Ages: Boys & Girls 14–19
Date: February 22–23, 2020
30+ College Coaches !
This schedule is accurate and up to date. Any adjustments that may occur may not be updated during the course of the weekend. We will do our best to notify as quickly as possible via email.
Players will receive their specific group information when they arrive at the Lou Fusz Training Center (Rams Park) on Saturday.
Players who are only participating on Sunday, will be able to check in at the Don Popovic Pavillion at the Lou Fusz Complex on Sunday morning.
Day 1: February 22
(GKs all train together from 1pm-1:30pm, then join the sessions)
2:15pm-3:30pm: Meal (Boys) / Recruiting Seminar (Girls)
3:30pm-4:45pm: Meal (Girls) / Recruiting Seminar (Boys)

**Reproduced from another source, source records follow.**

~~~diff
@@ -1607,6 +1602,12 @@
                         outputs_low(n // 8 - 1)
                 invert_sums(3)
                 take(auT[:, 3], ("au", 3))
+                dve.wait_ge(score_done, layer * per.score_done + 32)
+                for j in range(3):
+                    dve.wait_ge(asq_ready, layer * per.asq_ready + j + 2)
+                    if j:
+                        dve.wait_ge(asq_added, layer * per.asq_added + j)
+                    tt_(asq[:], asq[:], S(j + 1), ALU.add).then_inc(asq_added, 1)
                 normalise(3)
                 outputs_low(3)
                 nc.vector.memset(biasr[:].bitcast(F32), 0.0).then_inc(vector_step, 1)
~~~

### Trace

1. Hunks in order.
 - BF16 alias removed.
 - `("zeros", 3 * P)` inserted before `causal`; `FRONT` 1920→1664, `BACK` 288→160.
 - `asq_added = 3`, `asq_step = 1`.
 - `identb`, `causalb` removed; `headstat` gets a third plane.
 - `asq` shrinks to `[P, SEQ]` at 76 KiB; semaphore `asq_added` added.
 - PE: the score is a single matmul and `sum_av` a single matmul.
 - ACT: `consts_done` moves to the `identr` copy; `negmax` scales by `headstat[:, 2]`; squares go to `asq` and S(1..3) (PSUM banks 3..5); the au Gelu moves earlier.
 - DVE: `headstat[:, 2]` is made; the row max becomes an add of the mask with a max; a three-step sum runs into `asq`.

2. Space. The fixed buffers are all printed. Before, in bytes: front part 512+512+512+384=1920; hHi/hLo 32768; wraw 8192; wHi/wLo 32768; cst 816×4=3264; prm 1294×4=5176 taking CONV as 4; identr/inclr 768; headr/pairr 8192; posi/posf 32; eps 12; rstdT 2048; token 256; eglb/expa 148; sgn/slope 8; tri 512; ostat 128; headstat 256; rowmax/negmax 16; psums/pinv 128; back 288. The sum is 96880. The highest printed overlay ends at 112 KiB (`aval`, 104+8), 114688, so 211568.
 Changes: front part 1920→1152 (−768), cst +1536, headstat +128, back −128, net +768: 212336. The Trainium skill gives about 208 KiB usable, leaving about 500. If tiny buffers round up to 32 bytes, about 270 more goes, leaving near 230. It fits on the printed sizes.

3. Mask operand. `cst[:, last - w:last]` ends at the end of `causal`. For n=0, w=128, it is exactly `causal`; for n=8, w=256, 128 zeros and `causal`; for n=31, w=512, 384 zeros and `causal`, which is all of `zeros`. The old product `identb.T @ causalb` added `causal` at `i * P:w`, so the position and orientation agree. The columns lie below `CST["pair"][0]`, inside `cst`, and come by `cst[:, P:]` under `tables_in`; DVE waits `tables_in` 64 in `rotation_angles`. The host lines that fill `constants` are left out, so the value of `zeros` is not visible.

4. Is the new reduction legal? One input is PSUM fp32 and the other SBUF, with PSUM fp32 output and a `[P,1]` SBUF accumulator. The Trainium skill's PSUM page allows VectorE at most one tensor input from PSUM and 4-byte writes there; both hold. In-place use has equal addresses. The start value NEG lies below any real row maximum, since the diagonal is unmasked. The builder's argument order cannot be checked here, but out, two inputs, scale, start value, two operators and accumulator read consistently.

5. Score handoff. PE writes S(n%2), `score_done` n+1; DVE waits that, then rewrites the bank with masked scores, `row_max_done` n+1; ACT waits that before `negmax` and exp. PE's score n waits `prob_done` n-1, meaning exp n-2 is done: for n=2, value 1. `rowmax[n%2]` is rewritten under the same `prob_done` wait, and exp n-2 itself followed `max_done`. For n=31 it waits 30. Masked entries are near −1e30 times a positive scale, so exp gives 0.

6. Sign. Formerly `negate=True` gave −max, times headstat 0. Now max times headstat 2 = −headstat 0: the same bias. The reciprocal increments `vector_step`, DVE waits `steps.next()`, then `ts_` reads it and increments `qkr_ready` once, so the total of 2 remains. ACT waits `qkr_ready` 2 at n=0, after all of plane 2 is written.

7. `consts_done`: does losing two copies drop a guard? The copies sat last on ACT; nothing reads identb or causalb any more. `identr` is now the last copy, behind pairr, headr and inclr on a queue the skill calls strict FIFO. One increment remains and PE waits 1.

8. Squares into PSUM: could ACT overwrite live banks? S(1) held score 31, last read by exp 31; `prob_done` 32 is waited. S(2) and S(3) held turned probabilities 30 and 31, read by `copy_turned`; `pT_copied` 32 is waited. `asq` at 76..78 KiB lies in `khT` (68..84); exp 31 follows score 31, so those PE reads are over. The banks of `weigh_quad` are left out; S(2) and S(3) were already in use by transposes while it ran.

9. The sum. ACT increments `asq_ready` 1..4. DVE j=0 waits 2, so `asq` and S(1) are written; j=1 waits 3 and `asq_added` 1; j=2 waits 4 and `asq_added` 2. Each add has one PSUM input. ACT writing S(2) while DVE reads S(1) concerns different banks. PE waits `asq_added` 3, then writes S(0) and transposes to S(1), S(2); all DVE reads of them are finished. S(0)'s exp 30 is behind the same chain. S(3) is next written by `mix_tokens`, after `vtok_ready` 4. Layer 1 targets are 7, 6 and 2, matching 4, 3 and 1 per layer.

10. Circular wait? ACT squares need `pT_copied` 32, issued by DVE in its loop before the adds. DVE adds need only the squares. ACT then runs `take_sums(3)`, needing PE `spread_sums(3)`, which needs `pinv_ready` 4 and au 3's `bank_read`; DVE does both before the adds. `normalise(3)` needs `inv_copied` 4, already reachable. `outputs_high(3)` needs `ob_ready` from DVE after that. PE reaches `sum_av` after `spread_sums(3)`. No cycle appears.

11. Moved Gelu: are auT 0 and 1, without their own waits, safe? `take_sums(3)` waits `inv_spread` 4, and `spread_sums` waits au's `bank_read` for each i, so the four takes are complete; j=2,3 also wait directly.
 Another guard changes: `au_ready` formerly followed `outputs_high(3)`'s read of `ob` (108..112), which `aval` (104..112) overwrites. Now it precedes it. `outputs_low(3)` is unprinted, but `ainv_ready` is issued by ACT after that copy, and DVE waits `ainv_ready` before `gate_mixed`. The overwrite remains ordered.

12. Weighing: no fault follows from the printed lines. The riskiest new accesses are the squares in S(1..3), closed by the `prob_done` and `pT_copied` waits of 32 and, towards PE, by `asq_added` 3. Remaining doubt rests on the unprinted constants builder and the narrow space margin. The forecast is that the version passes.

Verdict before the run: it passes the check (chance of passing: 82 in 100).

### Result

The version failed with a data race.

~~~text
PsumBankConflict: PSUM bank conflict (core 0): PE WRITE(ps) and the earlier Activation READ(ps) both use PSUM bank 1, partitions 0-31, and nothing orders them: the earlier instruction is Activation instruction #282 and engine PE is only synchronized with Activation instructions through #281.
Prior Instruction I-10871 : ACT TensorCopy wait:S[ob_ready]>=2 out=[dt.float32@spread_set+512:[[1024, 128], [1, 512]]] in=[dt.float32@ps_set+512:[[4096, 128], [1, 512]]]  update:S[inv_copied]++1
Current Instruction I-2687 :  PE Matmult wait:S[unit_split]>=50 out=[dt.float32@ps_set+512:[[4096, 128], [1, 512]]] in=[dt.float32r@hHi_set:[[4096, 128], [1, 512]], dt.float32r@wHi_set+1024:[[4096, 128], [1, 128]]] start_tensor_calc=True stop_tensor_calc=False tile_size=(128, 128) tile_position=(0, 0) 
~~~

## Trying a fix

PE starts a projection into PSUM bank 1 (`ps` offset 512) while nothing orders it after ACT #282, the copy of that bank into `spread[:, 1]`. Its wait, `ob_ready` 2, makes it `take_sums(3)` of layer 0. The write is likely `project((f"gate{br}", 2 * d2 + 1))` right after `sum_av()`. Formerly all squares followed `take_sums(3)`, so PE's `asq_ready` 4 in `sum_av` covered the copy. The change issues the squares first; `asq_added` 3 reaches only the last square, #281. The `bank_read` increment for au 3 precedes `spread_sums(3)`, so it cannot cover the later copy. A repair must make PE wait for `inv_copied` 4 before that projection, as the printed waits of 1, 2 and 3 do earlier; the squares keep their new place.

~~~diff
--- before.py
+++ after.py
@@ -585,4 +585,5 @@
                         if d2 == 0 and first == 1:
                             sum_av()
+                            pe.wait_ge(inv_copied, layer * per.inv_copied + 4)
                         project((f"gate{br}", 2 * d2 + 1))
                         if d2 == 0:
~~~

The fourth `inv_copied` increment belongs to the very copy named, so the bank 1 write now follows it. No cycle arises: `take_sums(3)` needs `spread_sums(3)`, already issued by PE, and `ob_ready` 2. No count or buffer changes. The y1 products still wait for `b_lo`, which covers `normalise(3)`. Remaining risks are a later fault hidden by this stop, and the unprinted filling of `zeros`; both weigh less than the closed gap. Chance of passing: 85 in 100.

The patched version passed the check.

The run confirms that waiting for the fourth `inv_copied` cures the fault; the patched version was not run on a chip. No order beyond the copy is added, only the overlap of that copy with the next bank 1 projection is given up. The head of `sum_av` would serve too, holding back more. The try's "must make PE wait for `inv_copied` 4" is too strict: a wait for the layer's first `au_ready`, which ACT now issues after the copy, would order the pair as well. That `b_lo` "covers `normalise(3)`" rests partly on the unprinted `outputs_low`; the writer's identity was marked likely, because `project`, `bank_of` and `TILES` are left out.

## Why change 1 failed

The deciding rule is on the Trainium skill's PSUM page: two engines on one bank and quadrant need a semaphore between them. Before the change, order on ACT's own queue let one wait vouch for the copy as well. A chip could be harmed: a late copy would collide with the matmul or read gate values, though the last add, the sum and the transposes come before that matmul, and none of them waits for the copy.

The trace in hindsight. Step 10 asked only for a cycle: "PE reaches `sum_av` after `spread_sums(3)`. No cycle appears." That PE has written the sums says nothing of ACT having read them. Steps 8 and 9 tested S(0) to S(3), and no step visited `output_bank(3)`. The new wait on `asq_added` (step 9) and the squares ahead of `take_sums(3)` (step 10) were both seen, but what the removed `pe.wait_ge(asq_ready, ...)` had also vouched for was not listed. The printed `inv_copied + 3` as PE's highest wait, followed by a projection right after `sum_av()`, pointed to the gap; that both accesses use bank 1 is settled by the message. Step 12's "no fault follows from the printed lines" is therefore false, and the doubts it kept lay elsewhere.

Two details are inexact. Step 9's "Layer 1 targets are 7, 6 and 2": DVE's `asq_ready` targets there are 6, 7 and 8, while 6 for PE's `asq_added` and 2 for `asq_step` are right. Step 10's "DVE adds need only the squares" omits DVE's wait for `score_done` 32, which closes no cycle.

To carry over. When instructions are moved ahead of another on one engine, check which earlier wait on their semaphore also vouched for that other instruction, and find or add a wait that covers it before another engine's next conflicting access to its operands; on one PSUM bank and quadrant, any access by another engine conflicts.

5pm-6:15pm: Training Session #2 (Boys and Girls)
Day 2: February 23
LFA Socccer Complex
2155 Creve Coeur Mill Rd, St. Louis, MO 63146
9am-10am: Group Warm Up Sessions / GK Training Session
Participant Waver / Terms of Agreement
I, the undersigned, am the parent or legal guardian of the above-named player, who is under the age of 21 years, and I do hereby consent to the player’s participation in the sport of soccer as a player with Lou Fusz Athletic (hereinafter referred to as LFA), and such participation includes but is not limited to all practice sessions, scrimmages and games. Additionally, I do hereby release and forever discharge said LFA from any and all liability whatsoever and from any claim or any action or any claim for relief which may be asserted against said LFA or against any individual who is a member of said LFA including players as well as adults, by reason of any injury said player may receive or incur while participating in the sport of soccer and said soccer-related activities as set forth above or in the transportation of said player to or from any game or soccer-related activity. Additionally, I hereby authorize LFA personnel to seek emergency medical and/or dental treatment for said player by a doctor of medicine or by a doctor of dentistry, so long as they are licensed to practice by any state of the United States, or to seek said treatment by any qualified paramedic or nurse. I agree to pay for said medical and/or dental treatment to the extent that any medical or dental insurance that may cover said player is insufficient. Finally, I represent to LFA that I have, personal medical health insurance that will provide coverage for said player in case any accident or injury should occur relative to any practice, any game or any soccer-related activity. I further understand that having such medical health insurance is an express condition to said player’s participation with LFA and that the policy is in force and that such policy shall remain in force while said player is a member of any LFA activity, or said policy shall be substituted for by another policy. I further agree to inform LFA of any changes to the above facts and information as quickly as possible.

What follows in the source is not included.